At the same time, the export of plug-in hybrid models has surged more than twice year-on-year, bringing new growth to battery manufacturers.


At the enterprise level, BYD exported 80000 vehicles in July, a year-on-year increase of 1.6 times. Its performance in the European market is particularly outstanding, with sales increasing by 4.7 times year-on-year and market share increasing by over 1 percentage point.

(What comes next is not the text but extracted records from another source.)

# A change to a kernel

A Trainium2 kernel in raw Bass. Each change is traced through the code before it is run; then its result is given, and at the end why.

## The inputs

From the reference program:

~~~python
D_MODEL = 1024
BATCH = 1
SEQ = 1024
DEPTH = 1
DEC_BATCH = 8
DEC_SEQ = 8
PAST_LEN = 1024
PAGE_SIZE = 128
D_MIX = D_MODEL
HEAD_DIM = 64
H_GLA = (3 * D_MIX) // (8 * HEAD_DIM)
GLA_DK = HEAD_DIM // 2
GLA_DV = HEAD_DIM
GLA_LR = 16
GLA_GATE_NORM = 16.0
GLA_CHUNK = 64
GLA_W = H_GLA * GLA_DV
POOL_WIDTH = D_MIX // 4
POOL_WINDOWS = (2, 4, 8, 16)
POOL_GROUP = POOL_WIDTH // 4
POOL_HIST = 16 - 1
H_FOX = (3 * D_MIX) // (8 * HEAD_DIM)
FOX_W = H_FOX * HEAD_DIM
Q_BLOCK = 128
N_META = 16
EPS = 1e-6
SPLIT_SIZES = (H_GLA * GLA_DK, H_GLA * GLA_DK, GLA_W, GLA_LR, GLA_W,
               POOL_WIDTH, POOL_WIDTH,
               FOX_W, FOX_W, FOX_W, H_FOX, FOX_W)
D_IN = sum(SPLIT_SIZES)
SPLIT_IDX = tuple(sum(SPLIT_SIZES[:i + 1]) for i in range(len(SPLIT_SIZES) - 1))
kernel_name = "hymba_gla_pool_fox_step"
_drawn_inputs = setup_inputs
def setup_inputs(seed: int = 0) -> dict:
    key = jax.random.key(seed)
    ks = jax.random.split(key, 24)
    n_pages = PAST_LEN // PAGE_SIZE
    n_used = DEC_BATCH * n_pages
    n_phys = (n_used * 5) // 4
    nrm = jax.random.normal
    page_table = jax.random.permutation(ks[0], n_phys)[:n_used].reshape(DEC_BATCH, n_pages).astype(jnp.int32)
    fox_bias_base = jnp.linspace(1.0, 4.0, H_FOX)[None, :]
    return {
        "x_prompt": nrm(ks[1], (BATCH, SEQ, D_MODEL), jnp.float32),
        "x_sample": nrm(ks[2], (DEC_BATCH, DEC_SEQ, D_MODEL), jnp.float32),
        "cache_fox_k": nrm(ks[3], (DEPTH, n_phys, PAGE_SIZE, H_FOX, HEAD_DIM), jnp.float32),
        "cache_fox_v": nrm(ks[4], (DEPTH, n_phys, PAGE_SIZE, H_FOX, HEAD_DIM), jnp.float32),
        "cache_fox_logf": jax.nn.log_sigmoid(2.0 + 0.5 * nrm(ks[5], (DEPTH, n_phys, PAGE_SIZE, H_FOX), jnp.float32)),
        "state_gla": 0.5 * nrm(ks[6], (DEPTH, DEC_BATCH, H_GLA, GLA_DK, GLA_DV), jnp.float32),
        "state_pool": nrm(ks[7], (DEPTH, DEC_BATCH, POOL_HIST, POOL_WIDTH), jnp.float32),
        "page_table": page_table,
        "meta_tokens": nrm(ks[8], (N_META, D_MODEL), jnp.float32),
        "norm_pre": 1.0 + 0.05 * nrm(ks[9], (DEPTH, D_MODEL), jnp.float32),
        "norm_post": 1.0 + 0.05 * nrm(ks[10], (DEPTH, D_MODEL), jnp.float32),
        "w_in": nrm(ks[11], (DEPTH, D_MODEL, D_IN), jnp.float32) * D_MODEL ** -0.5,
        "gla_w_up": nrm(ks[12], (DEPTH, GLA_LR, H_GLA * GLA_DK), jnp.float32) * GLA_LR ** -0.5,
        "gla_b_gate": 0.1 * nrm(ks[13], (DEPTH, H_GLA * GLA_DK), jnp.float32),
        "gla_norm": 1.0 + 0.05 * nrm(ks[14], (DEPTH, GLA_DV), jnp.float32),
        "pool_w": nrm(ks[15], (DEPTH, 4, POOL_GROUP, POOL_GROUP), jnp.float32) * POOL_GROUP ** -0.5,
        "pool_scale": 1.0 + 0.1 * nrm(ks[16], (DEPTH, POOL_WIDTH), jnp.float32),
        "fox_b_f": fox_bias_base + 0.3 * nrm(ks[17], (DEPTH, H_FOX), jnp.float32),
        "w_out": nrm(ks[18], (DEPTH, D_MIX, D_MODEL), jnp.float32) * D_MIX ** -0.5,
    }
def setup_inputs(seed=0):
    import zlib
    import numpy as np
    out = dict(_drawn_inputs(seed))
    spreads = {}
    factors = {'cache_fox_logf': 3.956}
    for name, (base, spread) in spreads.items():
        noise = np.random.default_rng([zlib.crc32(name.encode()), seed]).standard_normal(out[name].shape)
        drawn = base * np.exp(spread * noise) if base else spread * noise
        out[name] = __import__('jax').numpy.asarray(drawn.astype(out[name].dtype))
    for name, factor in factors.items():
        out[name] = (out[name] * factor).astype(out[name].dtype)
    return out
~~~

The strong momentum of this vehicle going global resonates perfectly with its battery business.


In July, BYD's battery exports, which are mainly focused on power, increased by nearly 97% year-on-year, far exceeding its domestic loading business, which saw a slight increase of 10%. This shows that the focus of its "car+battery" strategy is shifting towards the global market and demonstrating the strategic effect of coordinated overseas expansion.


Overall, in July, domestic sales of power batteries increased by about 46%, while exports increased by over 48%, achieving a reversal of domestic sales.


Structurally, the export volume of ternary power batteries in China is 8.4 GWh, accounting for about 57% of the total export volume, a year-on-year increase of about 33%; The export volume of lithium iron phosphate batteries is 6.2 GWh, accounting for about 42%, with a year-on-year growth rate of as high as 76%. This indicates that although the current high-end overseas market still prefers ternary batteries, the global acceptance of lithium iron phosphate batteries is rapidly increasing.


Ruipu Lanjun, Honeycomb Energy and other companies are also making great strides in overseas markets. From January to July, the exports of power and energy storage batteries for both achieved a year-on-year doubling growth of 206% and 170%, respectively.


Ruipu Lanjun's export growth rate has exceeded 100% for two consecutive months; Honeycomb Energy, with its layout in ternary batteries, has successfully supplied international car companies such as VinFast in Vietnam and Stellantis in Europe, achieving a counter trend growth in scale and share.


It is worth noting that although the mid to low end market is engaged in a price war, the high-end market above 250000 yuan is becoming a new battlefield. Including Ideal, Audi, Wenjie, Xiaomi, etc., they have frequently released mid to high end new cars worth over 250000 yuan since June and July.


According to other data, models represented by Huawei HarmonyOS have surpassed BBA (below 340000 yuan) in terms of sales volume and average transaction price (about 390000 yuan). This indicates that the market's demand for high-performance batteries with high specific energy and long battery life remains strong.


The global production of ternary materials reached a historic high in July, which also confirms this trend. For Chinese battery companies, this means that they cannot relax their research and development investment in high-performance battery technology.


Looking ahead to the future, it is worth noting that policy signals are shifting as car consumption subsidies transition from direct subsidies to loan interest subsidies. The core of anti involution will gradually shift from simple commodity consumption to service consumption areas including battery testing, post repair market, and battery replacement.


For car companies, when some hybrid models begin to shrink in the domestic market, how to continue expanding their substitution advantage for the fuel vehicle market, rather than engaging in stock competition with pure electric vehicles, will be a question that must be answered.